Sheldon lowered his head. "So grandmother Claire was illegitimate."

"Whoa, now, you just stop right there! Memaw Claire's bloodline might have been askew, but no one can ever say she wasn't wanted or cherished. Richard Fortner loved your G.G. Matilda from the minute he set eyes on her in the first grade. And when Matty came home from the service with her extra package, Richard had her wed before she had her suitcases unpacked. Most important, they were happy and they loved your memaw. And seeing the way things turned out afterwards, with Richard firing blanks and all, they came to consider the incident as a God-given blessing."

"So she never told you anything more about the man's identity?"

"Wasn't a need too. They loved each other and that was all that mattered."

Sheldon blinked. "Rats." His disappointment suddenly vanished, his eyes filling with gleam. "The Nelson Institute in Santa Barbara, California builds some of the biggest submarines to date—strictly research subs, of course—so I wonder if they can tell me anything. They did build the S.S.R.N Seaview after all. I'd love to see her. They must know who'd be capable of-"
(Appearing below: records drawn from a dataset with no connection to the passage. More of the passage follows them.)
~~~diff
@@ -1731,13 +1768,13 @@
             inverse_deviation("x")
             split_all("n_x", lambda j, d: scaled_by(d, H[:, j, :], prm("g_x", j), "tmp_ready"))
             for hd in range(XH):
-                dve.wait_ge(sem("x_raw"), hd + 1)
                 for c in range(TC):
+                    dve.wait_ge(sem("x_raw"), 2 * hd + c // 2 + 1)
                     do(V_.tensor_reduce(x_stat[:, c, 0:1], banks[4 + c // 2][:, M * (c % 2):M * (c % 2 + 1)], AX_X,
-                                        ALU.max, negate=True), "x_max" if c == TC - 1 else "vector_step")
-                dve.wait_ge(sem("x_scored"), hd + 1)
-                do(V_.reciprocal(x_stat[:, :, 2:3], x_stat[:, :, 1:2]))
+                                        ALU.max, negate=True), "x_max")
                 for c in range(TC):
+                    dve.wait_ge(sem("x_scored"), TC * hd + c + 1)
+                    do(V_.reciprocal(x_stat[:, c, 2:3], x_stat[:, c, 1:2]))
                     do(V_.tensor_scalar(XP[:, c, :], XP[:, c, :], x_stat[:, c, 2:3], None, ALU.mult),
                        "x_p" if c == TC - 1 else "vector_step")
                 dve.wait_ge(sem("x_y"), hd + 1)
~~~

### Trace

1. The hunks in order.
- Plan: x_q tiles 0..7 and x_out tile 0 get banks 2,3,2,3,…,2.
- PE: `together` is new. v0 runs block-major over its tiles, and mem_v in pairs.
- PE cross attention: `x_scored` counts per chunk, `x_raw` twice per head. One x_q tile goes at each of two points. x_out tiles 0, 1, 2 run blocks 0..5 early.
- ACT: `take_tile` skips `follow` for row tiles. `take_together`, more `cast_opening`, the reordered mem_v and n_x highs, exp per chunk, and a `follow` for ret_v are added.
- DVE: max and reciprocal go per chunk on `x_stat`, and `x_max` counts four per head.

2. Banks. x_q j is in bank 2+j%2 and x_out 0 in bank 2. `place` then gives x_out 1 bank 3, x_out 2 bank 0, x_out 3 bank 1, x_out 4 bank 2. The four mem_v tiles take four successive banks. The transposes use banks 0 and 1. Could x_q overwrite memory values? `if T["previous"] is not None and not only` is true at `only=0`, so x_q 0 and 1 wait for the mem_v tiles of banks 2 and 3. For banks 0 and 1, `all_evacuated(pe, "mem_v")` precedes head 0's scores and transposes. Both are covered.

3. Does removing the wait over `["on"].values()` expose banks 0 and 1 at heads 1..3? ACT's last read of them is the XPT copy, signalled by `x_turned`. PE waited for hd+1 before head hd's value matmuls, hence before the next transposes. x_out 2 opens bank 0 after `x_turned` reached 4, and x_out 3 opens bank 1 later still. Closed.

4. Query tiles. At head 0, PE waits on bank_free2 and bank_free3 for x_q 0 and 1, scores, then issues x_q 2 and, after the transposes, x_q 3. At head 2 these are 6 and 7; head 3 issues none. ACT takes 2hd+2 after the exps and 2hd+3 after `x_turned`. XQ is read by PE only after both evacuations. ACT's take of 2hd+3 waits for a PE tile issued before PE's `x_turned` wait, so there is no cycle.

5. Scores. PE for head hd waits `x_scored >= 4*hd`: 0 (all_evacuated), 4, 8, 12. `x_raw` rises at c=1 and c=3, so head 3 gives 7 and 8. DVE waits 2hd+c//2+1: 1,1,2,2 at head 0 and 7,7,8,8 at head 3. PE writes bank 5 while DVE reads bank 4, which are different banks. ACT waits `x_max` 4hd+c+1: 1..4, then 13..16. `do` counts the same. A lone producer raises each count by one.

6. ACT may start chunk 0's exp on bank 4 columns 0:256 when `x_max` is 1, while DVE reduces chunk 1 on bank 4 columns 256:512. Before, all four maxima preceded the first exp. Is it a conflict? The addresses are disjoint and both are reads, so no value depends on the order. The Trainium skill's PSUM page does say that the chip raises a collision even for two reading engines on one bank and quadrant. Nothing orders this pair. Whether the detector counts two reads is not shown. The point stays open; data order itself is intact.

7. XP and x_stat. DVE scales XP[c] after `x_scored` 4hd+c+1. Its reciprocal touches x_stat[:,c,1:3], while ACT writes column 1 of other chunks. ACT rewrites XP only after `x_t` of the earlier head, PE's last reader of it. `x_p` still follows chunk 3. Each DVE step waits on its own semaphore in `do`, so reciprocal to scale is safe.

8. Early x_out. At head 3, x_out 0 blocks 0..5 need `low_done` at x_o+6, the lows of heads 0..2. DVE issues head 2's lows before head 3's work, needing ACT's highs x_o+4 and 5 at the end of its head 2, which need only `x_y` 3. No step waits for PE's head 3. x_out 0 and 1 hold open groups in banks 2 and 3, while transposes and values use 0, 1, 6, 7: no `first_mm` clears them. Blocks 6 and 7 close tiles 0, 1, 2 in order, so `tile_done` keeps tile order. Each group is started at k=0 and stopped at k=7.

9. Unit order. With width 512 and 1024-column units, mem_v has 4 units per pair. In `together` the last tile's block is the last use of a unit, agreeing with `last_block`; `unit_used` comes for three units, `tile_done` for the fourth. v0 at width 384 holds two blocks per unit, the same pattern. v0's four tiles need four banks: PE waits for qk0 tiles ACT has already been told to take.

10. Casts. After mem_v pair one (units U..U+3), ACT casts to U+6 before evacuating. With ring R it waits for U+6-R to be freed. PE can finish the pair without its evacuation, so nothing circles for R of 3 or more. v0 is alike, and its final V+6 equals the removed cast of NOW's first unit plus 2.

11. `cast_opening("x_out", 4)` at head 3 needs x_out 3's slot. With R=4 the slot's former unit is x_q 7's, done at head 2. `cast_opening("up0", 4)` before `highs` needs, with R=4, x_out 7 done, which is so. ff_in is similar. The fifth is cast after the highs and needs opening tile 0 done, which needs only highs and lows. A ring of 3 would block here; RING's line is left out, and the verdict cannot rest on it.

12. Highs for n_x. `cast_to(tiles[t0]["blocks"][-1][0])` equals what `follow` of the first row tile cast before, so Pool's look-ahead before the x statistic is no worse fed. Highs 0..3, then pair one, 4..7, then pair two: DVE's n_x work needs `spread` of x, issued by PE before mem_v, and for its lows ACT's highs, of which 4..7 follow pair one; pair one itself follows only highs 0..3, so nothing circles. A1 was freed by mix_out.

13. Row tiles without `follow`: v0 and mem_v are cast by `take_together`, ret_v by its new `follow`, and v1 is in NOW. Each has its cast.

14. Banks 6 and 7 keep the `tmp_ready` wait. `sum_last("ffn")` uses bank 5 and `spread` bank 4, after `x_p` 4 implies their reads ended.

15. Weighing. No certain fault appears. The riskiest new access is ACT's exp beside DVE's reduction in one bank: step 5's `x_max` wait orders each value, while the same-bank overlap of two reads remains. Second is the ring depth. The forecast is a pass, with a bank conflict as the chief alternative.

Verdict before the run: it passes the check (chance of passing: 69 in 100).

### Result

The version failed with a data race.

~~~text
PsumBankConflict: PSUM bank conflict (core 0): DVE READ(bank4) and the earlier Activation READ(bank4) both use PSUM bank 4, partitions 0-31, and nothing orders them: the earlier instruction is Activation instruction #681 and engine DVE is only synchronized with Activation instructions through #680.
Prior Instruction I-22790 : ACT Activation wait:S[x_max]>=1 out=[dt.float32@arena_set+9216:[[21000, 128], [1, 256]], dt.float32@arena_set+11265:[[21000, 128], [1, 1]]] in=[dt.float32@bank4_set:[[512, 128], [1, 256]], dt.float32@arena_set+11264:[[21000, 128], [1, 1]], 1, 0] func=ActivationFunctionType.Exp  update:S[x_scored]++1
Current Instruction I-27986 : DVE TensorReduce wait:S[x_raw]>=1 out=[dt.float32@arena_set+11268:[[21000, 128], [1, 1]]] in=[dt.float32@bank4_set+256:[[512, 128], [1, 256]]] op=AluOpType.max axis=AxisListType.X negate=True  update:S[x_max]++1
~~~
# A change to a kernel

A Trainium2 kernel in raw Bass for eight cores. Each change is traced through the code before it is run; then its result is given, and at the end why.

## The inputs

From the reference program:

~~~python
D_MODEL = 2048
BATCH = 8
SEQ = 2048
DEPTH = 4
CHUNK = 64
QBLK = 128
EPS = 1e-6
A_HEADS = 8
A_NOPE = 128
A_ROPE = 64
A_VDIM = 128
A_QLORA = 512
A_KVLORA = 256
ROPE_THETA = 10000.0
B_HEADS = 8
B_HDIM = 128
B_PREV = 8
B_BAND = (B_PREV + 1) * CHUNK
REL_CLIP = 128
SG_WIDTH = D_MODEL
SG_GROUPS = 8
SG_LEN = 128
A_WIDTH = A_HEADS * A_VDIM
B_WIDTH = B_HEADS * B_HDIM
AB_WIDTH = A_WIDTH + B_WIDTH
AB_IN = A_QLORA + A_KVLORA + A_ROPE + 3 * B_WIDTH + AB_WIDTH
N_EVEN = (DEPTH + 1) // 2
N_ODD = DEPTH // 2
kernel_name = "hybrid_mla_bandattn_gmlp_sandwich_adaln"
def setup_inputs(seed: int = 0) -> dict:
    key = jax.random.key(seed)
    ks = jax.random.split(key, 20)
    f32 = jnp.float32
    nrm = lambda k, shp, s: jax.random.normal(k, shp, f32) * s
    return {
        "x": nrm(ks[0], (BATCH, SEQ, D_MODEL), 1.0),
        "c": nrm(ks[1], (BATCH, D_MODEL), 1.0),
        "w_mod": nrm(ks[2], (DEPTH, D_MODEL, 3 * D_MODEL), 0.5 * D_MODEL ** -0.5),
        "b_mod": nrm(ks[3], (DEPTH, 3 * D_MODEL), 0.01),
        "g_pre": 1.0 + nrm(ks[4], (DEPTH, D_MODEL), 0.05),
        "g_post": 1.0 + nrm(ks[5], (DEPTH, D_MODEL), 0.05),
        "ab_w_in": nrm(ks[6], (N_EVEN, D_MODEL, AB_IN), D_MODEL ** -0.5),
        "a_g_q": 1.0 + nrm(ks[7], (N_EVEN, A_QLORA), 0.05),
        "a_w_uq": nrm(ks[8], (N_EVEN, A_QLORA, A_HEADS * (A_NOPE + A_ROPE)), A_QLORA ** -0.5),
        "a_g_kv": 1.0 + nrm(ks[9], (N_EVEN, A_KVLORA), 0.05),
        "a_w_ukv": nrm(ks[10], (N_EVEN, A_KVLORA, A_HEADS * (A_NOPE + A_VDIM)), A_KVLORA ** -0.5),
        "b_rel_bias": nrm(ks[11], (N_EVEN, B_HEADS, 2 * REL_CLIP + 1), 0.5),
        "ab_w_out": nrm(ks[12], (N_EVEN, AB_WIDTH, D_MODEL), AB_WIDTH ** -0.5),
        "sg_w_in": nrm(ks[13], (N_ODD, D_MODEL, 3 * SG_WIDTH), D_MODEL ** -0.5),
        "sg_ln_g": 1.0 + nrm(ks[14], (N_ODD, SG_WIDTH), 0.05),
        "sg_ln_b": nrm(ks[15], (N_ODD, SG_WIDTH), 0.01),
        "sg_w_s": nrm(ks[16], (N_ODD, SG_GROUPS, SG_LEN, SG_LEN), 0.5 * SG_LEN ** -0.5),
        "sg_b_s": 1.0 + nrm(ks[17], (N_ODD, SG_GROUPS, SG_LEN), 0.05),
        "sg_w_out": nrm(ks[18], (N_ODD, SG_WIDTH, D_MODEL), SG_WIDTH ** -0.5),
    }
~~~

Mary slammed her palm down on the table so fast and hard it made Sheldon jump. "No! She leaned forward boring her eyes into his, emphasizing her intent. "It stops right here, right now! You understand me? They were happy, leave it at that."

Sheldon matched her stoic gaze for a long time, as Mary knew he would. His stubbornness was infamous. But she couldn't let him win. And when she saw his eye twitch, Mary knew she had him! Seconds later, he broke into his signature smile.

"Can we have breakfast now?"

. . . . . . . . . .

For those who have never seen Voyage to the Bottom of the Sea, the show was created in the 1960s by Irwin Allen, who also gave the world Lost in Space, Time Tunnel, and Land of the Giants. The episodes centered around the S.S.R.N. Seaview (the largest, fastest submarine in the world), her genius inventor, Admiral Harriman Nelson, and her numerous crew, particularly Captain Lee Crane and Lt. Commander Chip Morton.